Action item: Please transcribe exactly, and only, the lines of the data below between the line holding "[40, 4], [1, 8]])" and the line holding "nc.scalar.activation(out=P_tiles[b][:, kt, h0:h0", inclusive.

Entries taken from a collection:
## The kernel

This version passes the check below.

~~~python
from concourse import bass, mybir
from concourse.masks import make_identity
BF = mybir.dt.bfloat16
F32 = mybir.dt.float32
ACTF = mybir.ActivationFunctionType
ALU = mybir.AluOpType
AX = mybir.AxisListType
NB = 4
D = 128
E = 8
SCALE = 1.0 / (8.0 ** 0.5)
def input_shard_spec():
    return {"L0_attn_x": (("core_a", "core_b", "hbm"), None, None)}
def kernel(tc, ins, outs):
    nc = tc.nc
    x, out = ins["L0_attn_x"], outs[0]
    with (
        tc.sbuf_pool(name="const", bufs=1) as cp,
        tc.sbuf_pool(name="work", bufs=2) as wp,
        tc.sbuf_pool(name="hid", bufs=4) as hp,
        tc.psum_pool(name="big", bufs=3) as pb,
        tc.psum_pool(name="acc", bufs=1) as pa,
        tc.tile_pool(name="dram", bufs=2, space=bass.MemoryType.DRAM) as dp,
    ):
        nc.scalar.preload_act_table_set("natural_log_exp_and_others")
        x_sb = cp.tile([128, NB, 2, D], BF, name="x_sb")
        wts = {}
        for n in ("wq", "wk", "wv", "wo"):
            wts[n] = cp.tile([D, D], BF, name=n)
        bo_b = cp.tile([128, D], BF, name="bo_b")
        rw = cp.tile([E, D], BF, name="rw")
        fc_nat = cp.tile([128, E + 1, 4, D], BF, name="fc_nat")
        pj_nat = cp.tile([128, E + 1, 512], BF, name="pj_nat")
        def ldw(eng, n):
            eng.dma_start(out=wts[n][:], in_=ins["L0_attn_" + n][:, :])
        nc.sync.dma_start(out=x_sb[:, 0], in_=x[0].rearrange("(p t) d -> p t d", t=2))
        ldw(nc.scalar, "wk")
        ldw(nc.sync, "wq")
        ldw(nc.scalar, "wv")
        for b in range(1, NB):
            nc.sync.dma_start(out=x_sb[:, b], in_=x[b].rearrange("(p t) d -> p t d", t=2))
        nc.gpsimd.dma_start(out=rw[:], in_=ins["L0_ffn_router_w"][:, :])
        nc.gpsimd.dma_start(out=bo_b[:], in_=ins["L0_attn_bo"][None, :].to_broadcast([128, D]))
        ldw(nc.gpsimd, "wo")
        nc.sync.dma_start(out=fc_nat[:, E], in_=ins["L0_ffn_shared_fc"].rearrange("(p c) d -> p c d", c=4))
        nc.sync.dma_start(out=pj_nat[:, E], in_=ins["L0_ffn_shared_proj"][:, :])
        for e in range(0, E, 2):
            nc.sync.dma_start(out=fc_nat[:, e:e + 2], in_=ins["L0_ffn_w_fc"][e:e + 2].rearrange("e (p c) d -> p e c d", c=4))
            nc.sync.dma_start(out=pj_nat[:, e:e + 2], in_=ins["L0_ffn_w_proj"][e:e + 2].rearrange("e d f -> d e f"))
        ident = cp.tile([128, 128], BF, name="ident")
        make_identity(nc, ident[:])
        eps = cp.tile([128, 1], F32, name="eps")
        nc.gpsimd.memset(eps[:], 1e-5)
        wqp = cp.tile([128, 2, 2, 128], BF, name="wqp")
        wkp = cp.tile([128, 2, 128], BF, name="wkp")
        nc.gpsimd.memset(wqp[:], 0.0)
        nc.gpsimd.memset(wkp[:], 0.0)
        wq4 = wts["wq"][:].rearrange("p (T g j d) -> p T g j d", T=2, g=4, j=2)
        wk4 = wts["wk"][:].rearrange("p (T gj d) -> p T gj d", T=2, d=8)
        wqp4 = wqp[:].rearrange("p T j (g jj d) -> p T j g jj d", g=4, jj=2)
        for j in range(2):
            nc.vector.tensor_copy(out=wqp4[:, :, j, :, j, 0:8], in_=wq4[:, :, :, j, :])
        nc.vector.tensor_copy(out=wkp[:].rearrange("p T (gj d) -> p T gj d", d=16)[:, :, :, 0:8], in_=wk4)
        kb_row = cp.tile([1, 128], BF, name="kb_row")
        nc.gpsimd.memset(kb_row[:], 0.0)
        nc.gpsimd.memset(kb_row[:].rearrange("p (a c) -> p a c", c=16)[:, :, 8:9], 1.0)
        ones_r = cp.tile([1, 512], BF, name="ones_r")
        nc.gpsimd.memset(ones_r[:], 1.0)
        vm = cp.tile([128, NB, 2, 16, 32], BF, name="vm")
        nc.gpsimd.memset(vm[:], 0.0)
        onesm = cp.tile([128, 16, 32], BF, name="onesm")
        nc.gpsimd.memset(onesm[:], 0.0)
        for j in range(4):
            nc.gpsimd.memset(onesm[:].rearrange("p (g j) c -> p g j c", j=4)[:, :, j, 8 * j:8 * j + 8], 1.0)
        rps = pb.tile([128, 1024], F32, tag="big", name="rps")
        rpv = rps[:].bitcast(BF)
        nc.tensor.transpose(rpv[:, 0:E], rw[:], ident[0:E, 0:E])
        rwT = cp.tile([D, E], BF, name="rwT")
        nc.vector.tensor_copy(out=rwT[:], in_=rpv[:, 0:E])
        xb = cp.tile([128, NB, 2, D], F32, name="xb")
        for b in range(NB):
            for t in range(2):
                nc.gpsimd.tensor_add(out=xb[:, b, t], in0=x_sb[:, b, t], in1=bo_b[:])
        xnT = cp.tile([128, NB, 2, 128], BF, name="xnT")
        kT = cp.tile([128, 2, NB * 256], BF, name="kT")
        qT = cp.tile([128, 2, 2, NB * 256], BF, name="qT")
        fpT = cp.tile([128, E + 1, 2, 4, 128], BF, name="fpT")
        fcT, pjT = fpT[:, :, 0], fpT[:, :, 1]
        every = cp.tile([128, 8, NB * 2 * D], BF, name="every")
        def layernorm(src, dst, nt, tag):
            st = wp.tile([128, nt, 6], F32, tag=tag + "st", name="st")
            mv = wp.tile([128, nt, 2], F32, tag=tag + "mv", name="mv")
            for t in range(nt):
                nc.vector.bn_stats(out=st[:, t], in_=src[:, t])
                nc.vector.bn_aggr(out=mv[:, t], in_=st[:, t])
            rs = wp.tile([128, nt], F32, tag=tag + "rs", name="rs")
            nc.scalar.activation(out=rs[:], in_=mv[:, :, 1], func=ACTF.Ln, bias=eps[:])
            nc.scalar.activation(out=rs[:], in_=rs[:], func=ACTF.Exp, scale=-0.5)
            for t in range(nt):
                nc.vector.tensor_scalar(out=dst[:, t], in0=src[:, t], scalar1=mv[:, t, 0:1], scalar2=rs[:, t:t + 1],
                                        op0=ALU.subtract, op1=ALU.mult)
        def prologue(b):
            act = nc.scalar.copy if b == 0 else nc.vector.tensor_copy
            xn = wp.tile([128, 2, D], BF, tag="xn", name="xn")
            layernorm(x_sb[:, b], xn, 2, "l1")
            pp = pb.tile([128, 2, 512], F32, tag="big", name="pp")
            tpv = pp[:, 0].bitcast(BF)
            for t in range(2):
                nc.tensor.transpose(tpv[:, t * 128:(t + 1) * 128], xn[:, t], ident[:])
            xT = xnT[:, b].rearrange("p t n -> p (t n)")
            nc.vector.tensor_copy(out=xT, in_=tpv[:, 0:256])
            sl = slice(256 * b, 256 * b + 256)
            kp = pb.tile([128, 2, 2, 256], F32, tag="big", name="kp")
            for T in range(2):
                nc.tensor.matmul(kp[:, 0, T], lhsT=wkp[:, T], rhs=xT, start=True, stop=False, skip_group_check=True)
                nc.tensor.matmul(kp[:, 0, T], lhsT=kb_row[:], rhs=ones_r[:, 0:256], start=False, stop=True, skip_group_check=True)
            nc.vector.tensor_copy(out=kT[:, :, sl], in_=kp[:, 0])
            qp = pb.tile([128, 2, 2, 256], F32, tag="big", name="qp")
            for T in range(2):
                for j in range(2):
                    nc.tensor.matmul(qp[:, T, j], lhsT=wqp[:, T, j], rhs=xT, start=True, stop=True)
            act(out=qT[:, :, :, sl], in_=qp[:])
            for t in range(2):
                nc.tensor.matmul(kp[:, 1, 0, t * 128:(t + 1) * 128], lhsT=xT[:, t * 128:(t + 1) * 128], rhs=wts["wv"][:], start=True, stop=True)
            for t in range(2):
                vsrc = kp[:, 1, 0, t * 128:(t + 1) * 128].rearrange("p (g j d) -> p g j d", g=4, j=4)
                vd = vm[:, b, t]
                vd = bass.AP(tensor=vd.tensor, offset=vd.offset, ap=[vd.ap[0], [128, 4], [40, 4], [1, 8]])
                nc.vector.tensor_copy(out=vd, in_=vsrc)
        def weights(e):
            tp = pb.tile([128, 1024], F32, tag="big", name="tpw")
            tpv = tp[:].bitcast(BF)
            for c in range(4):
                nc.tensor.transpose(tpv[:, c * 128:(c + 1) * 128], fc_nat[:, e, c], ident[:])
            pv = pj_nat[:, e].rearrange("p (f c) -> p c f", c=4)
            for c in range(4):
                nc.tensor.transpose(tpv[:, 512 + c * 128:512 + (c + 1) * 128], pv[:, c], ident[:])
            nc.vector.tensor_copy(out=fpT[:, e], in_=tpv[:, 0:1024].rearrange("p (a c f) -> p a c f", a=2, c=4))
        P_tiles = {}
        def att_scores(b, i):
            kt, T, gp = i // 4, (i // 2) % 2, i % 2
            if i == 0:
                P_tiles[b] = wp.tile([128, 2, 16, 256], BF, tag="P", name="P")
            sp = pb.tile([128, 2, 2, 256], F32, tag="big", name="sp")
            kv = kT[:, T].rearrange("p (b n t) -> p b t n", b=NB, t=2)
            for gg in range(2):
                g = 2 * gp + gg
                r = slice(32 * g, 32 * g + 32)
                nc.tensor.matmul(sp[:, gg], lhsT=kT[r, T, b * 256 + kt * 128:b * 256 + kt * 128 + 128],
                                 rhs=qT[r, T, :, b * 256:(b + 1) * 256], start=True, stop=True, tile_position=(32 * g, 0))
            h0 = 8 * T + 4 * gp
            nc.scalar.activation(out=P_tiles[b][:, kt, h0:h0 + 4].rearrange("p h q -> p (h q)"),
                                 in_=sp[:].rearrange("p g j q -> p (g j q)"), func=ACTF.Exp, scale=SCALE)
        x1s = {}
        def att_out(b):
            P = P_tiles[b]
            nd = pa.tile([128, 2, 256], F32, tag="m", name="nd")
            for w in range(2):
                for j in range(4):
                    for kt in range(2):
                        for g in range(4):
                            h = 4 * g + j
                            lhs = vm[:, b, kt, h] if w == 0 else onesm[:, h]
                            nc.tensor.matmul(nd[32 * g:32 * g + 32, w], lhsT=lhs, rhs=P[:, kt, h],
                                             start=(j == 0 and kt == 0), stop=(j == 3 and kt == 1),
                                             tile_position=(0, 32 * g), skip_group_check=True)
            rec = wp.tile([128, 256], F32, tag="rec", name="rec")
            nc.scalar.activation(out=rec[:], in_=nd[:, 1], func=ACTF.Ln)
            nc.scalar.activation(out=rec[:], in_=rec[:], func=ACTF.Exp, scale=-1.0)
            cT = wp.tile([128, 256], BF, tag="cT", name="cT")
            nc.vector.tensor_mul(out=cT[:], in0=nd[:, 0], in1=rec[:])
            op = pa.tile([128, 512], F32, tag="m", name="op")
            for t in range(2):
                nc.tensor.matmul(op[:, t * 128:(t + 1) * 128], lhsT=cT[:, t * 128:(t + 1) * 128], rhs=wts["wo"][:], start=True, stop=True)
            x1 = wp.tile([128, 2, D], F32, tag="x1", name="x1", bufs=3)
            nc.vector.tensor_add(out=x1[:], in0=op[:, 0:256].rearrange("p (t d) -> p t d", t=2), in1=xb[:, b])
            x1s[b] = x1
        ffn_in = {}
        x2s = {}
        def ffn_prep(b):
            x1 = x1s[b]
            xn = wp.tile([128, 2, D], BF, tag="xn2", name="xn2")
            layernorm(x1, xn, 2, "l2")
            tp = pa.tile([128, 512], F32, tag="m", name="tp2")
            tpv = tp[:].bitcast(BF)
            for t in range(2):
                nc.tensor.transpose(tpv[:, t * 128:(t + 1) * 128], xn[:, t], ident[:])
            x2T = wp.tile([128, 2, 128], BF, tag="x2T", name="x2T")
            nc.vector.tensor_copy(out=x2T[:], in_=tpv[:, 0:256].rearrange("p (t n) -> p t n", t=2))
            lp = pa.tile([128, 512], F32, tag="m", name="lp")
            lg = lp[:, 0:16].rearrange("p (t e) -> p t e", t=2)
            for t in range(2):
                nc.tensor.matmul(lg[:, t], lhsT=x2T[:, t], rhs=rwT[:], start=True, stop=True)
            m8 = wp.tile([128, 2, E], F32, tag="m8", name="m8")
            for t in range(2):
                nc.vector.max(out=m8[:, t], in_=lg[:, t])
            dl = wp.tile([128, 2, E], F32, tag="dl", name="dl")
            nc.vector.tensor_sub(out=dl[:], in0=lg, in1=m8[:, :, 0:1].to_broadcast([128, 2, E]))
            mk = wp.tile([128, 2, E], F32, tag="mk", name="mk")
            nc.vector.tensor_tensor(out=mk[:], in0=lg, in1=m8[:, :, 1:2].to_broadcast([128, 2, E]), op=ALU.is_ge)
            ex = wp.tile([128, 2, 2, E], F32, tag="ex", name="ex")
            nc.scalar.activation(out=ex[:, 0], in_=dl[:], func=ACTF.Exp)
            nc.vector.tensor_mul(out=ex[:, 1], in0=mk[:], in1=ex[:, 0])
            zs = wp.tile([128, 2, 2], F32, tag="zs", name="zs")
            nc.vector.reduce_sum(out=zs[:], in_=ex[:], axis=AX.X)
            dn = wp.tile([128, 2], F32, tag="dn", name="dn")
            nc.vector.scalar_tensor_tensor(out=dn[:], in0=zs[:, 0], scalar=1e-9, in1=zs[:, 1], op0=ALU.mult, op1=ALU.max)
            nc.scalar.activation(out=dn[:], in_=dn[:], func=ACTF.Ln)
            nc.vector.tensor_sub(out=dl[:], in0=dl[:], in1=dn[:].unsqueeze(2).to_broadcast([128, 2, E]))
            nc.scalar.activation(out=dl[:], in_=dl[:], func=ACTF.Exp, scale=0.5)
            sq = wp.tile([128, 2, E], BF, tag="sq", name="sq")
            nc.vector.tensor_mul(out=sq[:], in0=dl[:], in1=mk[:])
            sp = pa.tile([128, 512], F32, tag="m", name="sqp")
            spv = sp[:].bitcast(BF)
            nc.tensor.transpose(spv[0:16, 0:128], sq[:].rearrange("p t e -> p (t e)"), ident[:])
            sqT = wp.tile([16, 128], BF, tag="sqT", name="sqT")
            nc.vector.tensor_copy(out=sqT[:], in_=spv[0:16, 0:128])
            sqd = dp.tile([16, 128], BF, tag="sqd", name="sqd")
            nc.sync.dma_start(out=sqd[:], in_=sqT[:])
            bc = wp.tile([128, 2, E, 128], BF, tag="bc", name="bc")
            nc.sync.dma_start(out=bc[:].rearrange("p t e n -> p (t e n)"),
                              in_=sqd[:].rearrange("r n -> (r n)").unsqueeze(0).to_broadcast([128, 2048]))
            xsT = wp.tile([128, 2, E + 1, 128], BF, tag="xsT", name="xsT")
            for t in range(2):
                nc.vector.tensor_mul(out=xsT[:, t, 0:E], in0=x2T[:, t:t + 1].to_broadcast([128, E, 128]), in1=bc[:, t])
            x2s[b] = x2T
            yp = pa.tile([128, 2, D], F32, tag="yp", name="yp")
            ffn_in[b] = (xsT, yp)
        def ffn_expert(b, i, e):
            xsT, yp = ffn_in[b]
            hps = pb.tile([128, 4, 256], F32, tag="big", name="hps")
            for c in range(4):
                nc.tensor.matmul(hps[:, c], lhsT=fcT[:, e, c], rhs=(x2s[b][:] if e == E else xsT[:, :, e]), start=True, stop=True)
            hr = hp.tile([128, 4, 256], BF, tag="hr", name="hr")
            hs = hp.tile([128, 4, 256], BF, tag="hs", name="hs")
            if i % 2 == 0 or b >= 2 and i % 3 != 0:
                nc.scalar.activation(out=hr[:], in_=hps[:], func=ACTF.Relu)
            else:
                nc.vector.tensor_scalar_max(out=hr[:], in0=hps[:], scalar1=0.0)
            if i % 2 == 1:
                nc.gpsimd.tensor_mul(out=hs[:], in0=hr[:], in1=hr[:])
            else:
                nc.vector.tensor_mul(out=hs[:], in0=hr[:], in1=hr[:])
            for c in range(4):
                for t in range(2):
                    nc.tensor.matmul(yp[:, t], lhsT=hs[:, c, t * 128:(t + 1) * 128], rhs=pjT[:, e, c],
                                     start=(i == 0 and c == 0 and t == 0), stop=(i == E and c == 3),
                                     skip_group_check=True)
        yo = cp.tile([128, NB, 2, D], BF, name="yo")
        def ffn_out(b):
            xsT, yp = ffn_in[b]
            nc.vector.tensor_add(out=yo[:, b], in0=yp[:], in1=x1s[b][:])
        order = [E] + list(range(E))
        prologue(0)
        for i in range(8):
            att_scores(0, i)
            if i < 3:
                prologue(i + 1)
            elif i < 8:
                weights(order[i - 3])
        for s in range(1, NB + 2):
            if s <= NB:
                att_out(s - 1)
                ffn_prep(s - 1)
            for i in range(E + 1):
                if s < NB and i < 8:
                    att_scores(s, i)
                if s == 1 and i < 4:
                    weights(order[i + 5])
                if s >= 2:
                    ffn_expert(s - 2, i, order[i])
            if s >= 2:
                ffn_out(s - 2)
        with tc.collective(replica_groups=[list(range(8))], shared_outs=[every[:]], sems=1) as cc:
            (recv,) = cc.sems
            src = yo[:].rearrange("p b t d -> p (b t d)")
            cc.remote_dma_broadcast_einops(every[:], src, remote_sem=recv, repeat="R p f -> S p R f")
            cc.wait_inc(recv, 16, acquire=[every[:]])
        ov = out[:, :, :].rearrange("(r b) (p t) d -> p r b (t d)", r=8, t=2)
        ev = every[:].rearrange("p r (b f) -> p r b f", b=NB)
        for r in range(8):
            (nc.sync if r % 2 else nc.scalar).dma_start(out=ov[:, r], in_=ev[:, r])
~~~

Output:
                vd = bass.AP(tensor=vd.tensor, offset=vd.offset, ap=[vd.ap[0], [128, 4], [40, 4], [1, 8]])
                nc.vector.tensor_copy(out=vd, in_=vsrc)
        def weights(e):
            tp = pb.tile([128, 1024], F32, tag="big", name="tpw")
            tpv = tp[:].bitcast(BF)
            for c in range(4):
                nc.tensor.transpose(tpv[:, c * 128:(c + 1) * 128], fc_nat[:, e, c], ident[:])
            pv = pj_nat[:, e].rearrange("p (f c) -> p c f", c=4)
            for c in range(4):
                nc.tensor.transpose(tpv[:, 512 + c * 128:512 + (c + 1) * 128], pv[:, c], ident[:])
            nc.vector.tensor_copy(out=fpT[:, e], in_=tpv[:, 0:1024].rearrange("p (a c f) -> p a c f", a=2, c=4))
        P_tiles = {}
        def att_scores(b, i):
            kt, T, gp = i // 4, (i // 2) % 2, i % 2
            if i == 0:
                P_tiles[b] = wp.tile([128, 2, 16, 256], BF, tag="P", name="P")
            sp = pb.tile([128, 2, 2, 256], F32, tag="big", name="sp")
            kv = kT[:, T].rearrange("p (b n t) -> p b t n", b=NB, t=2)
            for gg in range(2):
                g = 2 * gp + gg
                r = slice(32 * g, 32 * g + 32)
                nc.tensor.matmul(sp[:, gg], lhsT=kT[r, T, b * 256 + kt * 128:b * 256 + kt * 128 + 128],
                                 rhs=qT[r, T, :, b * 256:(b + 1) * 256], start=True, stop=True, tile_position=(32 * g, 0))
            h0 = 8 * T + 4 * gp
            nc.scalar.activation(out=P_tiles[b][:, kt, h0:h0 + 4].rearrange("p h q -> p (h q)"),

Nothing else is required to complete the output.